Wie gesagt sind mir die Kapitel mit dem Täter schwer gefallen. Hier wird zum Großteil nur erzählt und beschrieben, das wirkt schon optisch sehr wuchtig. Und genauso las es sich für mich auch. Die Kapitel bei Reeve, Tilly und der Polizei lasen sich leichter. Hier gibt es viele Dialoge, die auflockern sodass sich diese Passagen gut lesen lassen.

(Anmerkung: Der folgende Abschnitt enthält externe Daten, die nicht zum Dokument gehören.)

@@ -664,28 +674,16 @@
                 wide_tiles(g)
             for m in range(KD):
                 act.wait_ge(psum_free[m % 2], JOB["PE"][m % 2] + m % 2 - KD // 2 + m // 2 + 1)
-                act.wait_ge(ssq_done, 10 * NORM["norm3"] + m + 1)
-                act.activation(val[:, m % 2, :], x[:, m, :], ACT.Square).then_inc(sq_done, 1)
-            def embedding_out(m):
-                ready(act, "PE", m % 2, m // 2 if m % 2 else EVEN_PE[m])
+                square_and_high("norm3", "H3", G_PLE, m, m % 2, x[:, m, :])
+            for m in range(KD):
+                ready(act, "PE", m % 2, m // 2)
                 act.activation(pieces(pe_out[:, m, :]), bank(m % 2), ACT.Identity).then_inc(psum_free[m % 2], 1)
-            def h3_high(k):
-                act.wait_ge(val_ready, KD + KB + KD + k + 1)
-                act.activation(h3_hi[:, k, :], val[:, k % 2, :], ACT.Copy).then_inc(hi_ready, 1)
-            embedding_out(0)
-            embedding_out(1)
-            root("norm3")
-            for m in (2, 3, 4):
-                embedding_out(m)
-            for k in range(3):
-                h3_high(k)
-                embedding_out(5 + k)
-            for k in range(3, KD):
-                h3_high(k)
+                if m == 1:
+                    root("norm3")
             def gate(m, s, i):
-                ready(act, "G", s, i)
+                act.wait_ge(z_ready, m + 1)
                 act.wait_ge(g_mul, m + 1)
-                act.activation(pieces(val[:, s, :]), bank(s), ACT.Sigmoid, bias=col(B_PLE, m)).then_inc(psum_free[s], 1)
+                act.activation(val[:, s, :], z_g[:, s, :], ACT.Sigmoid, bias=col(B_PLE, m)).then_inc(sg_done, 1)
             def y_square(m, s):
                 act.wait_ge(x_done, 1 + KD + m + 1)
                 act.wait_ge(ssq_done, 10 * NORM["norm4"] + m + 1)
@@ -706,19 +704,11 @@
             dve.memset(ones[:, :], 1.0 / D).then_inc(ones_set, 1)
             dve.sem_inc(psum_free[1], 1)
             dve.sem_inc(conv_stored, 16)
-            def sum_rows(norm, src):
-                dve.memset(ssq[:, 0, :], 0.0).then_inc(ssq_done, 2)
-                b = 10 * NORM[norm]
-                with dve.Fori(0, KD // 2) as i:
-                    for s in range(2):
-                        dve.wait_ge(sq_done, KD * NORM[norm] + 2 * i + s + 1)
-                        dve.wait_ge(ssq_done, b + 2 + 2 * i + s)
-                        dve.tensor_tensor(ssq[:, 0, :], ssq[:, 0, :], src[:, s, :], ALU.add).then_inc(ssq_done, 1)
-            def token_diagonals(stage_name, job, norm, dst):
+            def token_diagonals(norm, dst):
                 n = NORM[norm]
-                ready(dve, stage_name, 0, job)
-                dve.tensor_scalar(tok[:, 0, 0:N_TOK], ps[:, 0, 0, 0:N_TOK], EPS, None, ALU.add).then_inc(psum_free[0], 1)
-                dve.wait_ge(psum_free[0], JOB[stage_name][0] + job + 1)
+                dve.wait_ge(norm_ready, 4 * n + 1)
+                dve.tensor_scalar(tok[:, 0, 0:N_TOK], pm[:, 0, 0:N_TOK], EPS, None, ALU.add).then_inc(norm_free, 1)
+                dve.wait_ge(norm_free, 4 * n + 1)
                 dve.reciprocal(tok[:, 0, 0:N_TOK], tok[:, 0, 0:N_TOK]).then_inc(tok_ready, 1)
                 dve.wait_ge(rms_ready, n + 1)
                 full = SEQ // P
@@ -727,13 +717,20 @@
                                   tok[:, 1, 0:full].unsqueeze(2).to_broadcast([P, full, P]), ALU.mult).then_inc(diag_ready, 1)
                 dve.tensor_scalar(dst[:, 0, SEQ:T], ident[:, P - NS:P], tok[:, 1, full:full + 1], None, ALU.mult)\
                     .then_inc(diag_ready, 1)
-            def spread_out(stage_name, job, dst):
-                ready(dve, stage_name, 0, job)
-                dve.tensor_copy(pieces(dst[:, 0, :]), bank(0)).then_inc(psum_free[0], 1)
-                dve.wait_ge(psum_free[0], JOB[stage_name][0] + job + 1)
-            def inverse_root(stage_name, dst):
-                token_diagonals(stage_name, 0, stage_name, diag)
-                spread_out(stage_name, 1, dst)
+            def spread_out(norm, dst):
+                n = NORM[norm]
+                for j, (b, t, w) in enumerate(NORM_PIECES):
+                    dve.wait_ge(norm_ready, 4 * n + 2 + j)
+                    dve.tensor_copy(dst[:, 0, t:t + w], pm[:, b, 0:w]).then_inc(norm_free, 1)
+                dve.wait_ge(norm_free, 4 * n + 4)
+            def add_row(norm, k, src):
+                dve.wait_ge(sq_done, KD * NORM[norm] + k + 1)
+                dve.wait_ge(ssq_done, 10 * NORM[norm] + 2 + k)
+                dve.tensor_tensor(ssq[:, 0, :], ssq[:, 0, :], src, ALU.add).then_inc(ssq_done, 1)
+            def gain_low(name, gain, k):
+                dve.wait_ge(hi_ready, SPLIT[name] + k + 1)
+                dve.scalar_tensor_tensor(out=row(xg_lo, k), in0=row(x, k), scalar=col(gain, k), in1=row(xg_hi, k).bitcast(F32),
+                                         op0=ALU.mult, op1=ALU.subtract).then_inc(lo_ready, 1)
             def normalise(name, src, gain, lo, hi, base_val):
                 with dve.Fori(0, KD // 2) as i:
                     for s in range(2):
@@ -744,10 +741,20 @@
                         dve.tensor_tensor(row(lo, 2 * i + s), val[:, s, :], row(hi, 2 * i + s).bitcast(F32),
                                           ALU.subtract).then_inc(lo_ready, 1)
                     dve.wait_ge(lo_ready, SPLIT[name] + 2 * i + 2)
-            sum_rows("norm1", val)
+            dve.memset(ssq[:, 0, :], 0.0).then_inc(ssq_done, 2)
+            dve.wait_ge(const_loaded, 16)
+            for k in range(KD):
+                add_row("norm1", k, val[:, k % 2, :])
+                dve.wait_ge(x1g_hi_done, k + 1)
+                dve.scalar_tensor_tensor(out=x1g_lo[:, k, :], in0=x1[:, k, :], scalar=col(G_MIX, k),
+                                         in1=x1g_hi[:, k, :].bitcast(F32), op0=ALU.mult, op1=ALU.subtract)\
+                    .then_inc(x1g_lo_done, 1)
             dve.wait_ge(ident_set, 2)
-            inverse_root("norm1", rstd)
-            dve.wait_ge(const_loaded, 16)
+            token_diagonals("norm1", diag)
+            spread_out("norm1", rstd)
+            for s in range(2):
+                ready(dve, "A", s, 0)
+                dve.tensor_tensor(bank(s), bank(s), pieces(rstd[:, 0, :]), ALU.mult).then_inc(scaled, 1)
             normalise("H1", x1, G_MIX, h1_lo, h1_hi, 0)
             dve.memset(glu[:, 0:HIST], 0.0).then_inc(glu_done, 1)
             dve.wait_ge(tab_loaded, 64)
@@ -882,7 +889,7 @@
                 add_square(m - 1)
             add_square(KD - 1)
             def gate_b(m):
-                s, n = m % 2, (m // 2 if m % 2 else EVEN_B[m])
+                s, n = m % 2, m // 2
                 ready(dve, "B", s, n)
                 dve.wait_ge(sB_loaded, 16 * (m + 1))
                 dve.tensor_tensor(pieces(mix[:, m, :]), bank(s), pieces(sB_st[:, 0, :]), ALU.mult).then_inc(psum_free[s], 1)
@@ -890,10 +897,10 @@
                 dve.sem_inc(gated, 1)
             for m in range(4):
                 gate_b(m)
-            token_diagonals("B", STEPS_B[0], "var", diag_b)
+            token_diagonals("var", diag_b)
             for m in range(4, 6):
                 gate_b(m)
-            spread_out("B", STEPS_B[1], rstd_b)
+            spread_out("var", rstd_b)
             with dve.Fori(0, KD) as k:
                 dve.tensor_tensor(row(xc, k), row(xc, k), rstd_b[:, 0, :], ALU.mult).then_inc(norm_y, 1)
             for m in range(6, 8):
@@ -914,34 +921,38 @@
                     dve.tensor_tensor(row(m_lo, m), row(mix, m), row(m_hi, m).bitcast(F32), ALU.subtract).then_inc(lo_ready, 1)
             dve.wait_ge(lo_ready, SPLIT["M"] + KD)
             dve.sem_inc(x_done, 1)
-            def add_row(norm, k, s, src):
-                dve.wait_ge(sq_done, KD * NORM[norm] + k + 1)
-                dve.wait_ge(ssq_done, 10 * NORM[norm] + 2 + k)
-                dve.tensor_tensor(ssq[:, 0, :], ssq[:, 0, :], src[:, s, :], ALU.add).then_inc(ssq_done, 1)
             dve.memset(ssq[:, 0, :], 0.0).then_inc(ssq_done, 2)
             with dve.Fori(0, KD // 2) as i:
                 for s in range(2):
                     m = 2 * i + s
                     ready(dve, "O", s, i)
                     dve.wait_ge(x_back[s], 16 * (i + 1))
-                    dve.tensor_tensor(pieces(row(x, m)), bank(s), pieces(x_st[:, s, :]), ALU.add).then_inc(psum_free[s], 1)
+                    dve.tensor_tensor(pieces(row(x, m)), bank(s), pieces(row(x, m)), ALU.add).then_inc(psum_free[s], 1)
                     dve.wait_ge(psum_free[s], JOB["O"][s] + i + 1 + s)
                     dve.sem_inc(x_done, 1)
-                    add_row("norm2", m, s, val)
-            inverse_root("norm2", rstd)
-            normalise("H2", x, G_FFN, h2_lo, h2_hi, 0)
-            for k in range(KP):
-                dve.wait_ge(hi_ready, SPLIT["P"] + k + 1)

Das Cover gefällt mir für einen Thriller gut. Es ist schön düster. Außerdem gefallen mir diese Lichtschleier, die aus der zerbrochenen Glühbirne wabern. Das sieht direkt etwas gespenstisch aus

Fazit:  Mir fehlte es bei “Und nachts die Angst” an Spannung, da man nach wenigen Seiten bestens über den Täter informiert ist. Zudem wirkten einige wichtige Charaktere nicht ganz glaubhaft auf mich. Und das Ende ging ganz schön hoppla-hopp. Ein grausiges Thema alleine macht halt noch keinen Thriller aus.